_What needs to be done_: Up through the line that contains "then(nc.vector.tensor_copy(total[:, :], total_at[:, 0:EXPERTS]))", retype the entries exactly, beginning at the very first line.

─── Material provided

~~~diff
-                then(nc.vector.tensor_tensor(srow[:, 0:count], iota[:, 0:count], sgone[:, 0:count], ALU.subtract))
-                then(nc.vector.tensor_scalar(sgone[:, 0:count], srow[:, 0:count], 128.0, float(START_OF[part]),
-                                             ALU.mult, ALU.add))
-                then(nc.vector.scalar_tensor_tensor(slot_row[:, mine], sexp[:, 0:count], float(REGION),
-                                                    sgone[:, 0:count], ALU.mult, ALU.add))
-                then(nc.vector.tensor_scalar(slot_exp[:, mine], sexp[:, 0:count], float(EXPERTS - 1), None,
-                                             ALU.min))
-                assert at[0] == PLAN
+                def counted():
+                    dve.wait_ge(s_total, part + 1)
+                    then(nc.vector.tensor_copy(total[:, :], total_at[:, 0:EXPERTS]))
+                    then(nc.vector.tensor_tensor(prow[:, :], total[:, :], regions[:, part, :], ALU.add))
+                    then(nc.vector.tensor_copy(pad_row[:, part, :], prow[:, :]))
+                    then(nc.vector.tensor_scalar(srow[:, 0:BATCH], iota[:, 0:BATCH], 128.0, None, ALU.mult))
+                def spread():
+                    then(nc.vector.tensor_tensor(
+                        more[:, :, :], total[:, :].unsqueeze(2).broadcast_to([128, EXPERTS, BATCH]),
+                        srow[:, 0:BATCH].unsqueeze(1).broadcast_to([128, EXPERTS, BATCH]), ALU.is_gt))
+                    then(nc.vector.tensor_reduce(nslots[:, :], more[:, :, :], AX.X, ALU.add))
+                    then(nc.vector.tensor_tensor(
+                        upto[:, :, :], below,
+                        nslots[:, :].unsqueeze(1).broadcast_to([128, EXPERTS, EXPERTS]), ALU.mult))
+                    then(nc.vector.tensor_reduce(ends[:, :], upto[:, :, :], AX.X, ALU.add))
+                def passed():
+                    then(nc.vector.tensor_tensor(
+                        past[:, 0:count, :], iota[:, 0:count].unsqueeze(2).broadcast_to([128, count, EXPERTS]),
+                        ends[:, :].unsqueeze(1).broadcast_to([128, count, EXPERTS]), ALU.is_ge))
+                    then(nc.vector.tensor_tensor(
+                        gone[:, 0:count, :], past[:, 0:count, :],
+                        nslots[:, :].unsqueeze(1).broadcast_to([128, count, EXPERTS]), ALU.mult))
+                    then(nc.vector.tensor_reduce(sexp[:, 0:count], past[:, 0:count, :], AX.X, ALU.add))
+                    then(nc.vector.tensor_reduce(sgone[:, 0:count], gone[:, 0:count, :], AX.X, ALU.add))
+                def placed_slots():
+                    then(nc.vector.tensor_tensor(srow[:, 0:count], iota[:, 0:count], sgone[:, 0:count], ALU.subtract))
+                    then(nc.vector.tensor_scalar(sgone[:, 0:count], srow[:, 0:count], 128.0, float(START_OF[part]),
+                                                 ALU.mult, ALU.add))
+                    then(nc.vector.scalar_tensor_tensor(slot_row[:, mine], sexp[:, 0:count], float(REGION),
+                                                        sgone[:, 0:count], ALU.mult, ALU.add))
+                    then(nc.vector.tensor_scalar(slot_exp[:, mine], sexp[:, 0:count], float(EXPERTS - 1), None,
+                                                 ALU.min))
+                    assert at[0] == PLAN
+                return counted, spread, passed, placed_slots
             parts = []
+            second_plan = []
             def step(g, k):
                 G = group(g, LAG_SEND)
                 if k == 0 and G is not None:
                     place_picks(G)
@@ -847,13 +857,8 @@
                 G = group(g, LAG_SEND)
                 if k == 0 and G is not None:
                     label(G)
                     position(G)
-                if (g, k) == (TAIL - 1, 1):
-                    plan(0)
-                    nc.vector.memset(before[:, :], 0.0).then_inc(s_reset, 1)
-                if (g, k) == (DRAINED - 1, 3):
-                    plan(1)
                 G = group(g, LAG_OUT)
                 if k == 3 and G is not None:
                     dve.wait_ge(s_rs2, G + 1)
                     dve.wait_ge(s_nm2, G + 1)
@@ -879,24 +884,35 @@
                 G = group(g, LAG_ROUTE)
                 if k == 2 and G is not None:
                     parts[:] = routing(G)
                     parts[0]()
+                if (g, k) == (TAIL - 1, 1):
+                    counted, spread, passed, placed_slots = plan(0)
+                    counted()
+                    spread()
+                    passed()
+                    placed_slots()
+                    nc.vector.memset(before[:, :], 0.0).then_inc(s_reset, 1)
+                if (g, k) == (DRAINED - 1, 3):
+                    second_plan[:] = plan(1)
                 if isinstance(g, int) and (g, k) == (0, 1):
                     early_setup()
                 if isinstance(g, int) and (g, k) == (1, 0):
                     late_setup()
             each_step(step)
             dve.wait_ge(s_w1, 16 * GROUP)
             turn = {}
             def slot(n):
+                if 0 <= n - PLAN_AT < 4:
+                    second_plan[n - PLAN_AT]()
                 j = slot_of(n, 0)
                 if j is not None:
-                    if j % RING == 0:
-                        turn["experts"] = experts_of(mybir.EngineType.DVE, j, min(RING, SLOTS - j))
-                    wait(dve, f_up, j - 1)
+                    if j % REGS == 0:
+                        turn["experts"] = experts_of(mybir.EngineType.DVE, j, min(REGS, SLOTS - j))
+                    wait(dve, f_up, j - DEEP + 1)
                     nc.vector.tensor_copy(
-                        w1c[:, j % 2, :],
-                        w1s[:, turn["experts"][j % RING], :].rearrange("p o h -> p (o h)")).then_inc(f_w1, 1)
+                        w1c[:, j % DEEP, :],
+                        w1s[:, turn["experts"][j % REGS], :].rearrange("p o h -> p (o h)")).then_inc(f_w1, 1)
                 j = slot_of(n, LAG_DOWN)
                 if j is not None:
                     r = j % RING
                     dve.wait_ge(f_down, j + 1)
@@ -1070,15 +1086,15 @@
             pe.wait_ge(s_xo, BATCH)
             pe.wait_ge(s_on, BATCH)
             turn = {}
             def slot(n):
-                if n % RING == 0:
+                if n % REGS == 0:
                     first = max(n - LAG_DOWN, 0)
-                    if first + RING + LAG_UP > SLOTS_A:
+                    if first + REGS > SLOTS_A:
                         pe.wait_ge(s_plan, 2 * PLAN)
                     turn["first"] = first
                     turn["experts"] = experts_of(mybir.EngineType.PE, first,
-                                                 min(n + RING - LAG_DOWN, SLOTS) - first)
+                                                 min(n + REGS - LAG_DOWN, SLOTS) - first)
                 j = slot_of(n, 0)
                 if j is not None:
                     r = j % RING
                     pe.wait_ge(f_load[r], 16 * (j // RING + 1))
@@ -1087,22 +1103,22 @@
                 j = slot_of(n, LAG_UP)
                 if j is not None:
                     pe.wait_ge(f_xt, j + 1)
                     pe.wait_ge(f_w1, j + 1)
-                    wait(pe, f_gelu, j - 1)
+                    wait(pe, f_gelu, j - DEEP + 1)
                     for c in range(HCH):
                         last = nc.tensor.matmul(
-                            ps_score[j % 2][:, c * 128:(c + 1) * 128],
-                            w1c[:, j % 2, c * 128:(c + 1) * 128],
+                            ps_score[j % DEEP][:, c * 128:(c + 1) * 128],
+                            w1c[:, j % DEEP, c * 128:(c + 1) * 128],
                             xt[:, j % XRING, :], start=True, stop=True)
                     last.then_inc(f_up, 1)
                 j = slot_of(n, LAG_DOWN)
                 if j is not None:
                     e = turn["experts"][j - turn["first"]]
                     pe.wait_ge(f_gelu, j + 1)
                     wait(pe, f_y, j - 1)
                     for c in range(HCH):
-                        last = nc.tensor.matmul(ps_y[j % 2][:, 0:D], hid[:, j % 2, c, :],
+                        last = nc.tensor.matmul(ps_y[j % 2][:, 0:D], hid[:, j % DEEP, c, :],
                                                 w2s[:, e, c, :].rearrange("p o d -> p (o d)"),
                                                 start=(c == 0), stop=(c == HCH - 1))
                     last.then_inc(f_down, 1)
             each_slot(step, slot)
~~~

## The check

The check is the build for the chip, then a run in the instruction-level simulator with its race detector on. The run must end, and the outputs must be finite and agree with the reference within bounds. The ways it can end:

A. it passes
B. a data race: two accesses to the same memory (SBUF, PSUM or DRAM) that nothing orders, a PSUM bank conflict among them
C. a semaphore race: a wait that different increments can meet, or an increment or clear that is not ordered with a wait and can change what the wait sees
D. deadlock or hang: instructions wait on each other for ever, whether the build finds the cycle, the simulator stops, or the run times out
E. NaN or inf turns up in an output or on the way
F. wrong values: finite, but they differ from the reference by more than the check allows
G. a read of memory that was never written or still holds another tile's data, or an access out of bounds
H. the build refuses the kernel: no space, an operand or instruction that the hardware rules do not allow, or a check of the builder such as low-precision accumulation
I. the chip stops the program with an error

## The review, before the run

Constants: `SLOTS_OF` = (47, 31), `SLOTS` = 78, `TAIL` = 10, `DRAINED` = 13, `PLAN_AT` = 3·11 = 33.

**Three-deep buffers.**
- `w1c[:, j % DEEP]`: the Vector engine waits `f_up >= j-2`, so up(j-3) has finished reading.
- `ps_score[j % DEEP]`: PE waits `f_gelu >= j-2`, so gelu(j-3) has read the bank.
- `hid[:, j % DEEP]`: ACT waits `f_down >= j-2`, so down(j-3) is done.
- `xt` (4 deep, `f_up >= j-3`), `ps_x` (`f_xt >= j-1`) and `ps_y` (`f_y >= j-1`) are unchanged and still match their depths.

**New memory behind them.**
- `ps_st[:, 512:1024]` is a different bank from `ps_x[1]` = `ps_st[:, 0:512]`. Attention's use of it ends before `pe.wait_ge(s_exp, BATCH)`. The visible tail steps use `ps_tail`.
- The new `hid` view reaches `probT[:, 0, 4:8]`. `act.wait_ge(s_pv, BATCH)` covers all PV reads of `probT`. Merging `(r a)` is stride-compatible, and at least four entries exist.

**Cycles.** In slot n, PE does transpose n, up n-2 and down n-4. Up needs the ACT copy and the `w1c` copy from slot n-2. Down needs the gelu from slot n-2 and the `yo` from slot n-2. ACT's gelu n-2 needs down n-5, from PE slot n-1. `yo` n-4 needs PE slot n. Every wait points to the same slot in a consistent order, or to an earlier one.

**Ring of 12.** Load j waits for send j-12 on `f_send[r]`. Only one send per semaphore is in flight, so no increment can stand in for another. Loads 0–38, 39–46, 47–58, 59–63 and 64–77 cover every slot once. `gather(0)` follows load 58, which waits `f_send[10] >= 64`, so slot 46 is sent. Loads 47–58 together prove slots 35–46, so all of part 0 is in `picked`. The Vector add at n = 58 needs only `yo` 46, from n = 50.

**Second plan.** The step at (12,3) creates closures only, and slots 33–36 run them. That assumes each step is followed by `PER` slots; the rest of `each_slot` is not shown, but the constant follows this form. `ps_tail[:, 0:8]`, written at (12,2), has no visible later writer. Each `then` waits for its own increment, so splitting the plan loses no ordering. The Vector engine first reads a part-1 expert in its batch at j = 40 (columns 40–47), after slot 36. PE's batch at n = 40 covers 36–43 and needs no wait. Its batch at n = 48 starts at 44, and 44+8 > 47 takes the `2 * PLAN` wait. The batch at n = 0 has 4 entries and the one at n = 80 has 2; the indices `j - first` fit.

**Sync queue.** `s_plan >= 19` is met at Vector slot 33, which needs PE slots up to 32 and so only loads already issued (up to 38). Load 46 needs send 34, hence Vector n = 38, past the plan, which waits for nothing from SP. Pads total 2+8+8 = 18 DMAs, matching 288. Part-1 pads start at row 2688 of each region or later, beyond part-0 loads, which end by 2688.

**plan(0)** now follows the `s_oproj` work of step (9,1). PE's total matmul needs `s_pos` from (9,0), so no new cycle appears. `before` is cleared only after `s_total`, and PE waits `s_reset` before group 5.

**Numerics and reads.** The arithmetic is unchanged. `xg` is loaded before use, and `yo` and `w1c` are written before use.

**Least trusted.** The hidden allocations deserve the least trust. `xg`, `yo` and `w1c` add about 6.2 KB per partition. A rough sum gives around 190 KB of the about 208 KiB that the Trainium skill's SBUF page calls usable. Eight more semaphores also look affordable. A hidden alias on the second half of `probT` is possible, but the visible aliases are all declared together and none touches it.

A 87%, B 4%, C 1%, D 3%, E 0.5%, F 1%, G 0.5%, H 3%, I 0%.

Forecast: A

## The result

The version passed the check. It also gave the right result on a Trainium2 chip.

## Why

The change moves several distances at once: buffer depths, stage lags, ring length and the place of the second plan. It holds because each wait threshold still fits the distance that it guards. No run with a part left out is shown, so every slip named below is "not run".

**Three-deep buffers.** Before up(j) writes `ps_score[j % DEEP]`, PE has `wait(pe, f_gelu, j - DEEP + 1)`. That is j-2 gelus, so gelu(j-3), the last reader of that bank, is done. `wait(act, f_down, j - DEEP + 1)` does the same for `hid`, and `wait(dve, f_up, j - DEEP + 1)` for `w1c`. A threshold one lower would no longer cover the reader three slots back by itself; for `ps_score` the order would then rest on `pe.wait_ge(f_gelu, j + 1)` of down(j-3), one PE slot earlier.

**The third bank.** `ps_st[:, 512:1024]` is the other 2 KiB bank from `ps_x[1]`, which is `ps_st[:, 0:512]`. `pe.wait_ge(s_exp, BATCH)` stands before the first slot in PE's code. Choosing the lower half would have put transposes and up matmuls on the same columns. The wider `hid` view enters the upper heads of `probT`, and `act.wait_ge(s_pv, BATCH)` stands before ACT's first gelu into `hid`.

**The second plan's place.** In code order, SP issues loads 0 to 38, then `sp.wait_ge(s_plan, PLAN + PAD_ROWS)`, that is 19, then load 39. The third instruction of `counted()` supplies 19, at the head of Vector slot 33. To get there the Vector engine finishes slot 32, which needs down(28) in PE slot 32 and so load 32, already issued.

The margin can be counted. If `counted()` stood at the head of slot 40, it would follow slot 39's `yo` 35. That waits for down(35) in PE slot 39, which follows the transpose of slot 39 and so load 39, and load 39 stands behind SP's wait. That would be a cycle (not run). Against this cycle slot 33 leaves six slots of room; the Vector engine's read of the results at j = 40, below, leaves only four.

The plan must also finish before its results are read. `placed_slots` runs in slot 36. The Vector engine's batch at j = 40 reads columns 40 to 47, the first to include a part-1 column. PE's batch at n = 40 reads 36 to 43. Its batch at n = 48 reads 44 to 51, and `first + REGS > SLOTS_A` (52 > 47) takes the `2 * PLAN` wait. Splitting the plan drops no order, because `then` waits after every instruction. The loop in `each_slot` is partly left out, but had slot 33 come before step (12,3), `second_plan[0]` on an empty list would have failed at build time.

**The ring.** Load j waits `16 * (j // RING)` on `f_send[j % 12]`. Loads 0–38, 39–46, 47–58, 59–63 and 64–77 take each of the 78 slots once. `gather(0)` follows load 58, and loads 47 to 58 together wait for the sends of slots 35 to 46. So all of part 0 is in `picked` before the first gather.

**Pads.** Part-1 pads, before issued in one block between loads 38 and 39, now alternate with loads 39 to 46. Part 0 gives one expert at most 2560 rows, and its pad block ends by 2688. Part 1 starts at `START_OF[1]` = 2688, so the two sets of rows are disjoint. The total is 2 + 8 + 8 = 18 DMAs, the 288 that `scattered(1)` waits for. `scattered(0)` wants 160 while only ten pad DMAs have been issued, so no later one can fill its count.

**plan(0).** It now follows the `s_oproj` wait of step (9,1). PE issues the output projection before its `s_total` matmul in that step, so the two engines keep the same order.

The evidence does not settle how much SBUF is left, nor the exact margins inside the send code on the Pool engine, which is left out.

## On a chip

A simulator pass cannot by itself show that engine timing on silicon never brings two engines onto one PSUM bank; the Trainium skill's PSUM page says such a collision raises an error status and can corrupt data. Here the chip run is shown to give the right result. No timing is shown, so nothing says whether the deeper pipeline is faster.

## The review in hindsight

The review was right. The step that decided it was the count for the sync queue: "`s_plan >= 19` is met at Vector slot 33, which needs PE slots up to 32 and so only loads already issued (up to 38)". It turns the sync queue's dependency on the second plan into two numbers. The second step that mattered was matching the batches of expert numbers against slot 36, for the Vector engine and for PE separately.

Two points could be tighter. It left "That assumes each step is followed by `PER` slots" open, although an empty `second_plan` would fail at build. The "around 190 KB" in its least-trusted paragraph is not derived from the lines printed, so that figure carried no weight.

──────

_Task output_:
~~~diff
-                then(nc.vector.tensor_tensor(srow[:, 0:count], iota[:, 0:count], sgone[:, 0:count], ALU.subtract))
-                then(nc.vector.tensor_scalar(sgone[:, 0:count], srow[:, 0:count], 128.0, float(START_OF[part]),
-                                             ALU.mult, ALU.add))
-                then(nc.vector.scalar_tensor_tensor(slot_row[:, mine], sexp[:, 0:count], float(REGION),
-                                                    sgone[:, 0:count], ALU.mult, ALU.add))
-                then(nc.vector.tensor_scalar(slot_exp[:, mine], sexp[:, 0:count], float(EXPERTS - 1), None,
-                                             ALU.min))
-                assert at[0] == PLAN
+                def counted():
+                    dve.wait_ge(s_total, part + 1)
+                    then(nc.vector.tensor_copy(total[:, :], total_at[:, 0:EXPERTS]))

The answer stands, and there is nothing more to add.